Recently, Randall was frontman for his blues band Rhythm Train, which evolved into the Boogie Woogie Dance Party with Steve Dubin (bass), Paul Wainwright (sax) and Jon Miller (drums). He continues to give concerts of his eclectic originals and performs stand-up comedy sets featuring his comedy songs.

==Film scores and broadcast==
In 1985, he built a recording studio, Randall's Recordings, specifically for film and television music production. The studio has garnered over 700 broadcast production credits. In 1998, he won a Rosie Award for Best Composer/Musical Score for the NFB production, Lost Over Burma, which featured narration by Christopher Plummer.

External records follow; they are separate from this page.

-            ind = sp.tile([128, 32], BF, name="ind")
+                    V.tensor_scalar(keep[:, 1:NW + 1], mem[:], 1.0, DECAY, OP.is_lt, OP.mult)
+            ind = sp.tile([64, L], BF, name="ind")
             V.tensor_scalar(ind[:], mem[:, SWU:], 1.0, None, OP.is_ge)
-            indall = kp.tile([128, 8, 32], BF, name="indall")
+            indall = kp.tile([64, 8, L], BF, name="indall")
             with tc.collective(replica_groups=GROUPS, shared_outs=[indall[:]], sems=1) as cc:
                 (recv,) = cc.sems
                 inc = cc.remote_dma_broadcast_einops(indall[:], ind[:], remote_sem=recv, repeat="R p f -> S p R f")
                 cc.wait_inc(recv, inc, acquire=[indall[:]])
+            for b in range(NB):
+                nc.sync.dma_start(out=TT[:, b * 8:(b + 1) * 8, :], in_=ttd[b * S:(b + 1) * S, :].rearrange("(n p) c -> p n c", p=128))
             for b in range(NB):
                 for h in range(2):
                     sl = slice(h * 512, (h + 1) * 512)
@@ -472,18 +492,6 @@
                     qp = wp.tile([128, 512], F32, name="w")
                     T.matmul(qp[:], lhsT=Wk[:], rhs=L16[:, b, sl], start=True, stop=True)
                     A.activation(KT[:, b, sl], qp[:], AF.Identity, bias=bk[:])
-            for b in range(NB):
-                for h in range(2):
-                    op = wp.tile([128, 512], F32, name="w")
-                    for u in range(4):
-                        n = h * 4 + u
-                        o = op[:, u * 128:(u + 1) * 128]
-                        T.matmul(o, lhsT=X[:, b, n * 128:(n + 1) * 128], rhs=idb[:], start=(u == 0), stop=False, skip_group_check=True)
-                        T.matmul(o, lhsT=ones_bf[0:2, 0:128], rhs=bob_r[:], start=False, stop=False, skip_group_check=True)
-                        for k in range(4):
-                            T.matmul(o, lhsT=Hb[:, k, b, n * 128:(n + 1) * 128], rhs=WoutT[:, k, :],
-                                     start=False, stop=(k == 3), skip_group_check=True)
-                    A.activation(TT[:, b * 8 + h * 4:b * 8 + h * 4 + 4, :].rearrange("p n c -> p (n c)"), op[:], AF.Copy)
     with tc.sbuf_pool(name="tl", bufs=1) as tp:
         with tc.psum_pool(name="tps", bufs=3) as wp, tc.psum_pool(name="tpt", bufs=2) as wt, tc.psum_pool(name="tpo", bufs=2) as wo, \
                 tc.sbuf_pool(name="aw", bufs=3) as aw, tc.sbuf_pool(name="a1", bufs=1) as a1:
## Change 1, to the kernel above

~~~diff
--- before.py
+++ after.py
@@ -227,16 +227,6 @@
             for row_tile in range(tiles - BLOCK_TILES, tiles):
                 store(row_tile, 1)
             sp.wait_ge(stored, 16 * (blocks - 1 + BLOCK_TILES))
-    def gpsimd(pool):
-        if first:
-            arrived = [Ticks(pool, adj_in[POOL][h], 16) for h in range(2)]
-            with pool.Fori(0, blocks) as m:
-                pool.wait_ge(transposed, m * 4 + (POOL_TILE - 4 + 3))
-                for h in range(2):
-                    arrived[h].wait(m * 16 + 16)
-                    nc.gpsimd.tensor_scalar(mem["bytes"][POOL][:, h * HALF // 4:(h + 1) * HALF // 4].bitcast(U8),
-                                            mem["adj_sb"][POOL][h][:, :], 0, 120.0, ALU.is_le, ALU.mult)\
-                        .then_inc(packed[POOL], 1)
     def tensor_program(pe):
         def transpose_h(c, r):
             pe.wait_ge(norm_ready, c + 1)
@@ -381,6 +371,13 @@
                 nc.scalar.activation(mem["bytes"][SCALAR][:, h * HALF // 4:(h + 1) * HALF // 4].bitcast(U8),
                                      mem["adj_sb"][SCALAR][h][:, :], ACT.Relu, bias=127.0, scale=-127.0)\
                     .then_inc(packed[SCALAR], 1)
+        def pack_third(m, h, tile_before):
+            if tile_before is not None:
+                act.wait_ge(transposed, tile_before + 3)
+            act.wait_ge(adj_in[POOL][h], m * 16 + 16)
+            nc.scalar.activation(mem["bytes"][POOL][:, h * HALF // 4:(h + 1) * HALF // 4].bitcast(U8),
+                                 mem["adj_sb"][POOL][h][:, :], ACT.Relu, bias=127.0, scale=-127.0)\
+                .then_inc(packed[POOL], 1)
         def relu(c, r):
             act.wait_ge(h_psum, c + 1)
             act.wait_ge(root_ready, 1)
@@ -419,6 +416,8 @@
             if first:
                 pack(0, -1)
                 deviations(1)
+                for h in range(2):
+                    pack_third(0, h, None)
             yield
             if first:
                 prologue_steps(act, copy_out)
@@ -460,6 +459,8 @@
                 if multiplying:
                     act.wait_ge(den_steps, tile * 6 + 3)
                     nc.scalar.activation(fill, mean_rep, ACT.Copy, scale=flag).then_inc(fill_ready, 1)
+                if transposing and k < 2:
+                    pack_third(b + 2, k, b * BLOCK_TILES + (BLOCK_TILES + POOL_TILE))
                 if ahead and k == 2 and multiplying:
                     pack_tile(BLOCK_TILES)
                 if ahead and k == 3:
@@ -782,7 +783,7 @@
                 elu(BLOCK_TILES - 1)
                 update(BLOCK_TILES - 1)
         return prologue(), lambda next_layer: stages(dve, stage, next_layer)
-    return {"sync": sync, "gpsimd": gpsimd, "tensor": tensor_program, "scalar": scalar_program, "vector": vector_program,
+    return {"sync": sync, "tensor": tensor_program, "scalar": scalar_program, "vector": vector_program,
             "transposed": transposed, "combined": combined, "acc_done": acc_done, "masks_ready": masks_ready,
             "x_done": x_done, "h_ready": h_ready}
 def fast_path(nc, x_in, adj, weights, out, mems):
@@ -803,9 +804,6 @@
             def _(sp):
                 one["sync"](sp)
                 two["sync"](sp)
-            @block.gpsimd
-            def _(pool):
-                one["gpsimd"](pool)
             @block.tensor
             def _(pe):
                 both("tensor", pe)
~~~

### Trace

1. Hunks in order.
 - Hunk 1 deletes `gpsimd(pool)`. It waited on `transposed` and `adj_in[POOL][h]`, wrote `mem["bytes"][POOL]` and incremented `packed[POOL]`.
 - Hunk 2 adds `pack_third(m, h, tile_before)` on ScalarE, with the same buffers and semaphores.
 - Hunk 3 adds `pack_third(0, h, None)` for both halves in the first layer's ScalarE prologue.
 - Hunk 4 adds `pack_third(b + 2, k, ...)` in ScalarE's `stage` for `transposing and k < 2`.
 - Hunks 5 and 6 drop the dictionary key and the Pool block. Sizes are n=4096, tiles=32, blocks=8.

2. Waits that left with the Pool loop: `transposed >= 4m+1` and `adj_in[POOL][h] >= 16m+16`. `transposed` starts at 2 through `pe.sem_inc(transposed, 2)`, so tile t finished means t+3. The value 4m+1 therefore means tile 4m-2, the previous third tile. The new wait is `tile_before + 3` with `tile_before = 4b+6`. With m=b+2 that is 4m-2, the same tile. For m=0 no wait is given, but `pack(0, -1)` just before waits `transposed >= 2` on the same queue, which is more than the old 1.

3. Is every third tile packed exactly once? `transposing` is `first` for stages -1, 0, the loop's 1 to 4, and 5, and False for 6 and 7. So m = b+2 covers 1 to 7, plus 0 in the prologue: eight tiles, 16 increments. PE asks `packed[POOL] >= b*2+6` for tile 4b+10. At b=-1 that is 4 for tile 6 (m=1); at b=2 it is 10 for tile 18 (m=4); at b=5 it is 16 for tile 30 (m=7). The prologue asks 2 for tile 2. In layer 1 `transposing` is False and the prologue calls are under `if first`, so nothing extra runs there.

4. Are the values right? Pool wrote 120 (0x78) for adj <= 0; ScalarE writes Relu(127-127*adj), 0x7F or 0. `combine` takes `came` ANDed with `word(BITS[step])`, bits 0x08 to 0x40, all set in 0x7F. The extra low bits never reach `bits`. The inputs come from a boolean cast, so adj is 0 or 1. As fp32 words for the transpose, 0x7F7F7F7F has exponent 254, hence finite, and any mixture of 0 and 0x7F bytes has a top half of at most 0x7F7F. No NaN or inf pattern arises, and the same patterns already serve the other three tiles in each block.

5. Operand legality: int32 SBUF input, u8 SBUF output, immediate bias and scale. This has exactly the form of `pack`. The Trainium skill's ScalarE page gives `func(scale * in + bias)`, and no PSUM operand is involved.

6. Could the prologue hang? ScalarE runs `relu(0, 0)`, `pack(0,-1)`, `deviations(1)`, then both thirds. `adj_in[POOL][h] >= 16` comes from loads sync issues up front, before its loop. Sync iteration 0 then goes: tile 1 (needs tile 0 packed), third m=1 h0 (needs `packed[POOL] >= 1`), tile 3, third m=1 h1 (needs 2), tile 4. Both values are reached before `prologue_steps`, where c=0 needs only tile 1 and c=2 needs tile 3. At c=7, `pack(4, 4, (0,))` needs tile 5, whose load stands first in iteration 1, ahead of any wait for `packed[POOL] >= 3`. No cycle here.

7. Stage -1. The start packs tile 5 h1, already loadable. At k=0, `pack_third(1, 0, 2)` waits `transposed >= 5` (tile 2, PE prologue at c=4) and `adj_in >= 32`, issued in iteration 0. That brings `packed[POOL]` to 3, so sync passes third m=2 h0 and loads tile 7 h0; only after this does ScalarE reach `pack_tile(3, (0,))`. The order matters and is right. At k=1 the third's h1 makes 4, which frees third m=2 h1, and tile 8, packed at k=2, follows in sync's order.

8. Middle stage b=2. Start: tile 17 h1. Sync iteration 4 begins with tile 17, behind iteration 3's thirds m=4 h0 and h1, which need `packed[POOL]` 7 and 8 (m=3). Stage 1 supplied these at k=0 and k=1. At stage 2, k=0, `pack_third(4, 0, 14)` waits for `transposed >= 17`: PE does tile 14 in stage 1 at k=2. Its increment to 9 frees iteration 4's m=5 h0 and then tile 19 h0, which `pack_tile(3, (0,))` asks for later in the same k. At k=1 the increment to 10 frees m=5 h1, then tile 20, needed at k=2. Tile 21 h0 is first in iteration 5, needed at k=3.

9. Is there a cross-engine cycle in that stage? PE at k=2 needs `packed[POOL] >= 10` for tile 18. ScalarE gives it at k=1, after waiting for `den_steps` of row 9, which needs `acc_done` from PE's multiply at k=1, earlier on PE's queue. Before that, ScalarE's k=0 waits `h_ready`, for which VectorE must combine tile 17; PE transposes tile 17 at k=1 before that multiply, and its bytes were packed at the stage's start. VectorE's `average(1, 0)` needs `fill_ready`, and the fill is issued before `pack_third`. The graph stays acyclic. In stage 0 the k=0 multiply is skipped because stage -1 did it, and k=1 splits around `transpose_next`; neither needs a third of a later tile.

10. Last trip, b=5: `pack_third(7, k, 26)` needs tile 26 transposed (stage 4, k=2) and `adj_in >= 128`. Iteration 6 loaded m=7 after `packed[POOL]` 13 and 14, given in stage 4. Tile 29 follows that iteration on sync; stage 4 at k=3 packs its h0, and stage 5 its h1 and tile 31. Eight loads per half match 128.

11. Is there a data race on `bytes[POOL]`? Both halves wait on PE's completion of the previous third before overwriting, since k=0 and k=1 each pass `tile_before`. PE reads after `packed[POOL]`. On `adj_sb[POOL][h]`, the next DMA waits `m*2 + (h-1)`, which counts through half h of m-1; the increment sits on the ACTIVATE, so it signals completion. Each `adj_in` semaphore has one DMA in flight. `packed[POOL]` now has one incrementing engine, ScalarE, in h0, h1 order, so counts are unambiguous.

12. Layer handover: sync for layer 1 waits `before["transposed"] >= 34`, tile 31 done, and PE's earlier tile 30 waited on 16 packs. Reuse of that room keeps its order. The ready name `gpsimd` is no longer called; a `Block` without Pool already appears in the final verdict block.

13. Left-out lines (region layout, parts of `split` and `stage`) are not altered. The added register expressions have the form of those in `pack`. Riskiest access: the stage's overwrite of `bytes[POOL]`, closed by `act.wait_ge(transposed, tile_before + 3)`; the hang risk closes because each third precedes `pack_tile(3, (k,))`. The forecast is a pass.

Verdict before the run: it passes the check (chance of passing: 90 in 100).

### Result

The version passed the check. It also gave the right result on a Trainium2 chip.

He composed music for many other documentaries for the NFB, a large body of educational programs for ACCESS, and music to underscore a decade of award-winning productions for Karvonen Films and the Discovery Channel.

In 2006, Randall began work as a radio host on CKUA radio with the Weekend Breakfast show which he produced until 2009.

==Music for stage==
Stage works by Randall include A Midsummer Night's Ice Dream (1992) which was a commission to compose a ballet for the National Ice Theatre of Canada. It won a sterling award for Outstanding Fringe Experience. Tangled Ice Webs followed in 1998, after which came the third ballet Poetry in Motion (2006).

Randall has been the music director for the annual Banff World Television Festival (1995–2007) and performed there with many stars including John Cleese, Bob Newhart, Dame Edna Everage, Martin Short, Steve Allen, and Kelsey Grammer.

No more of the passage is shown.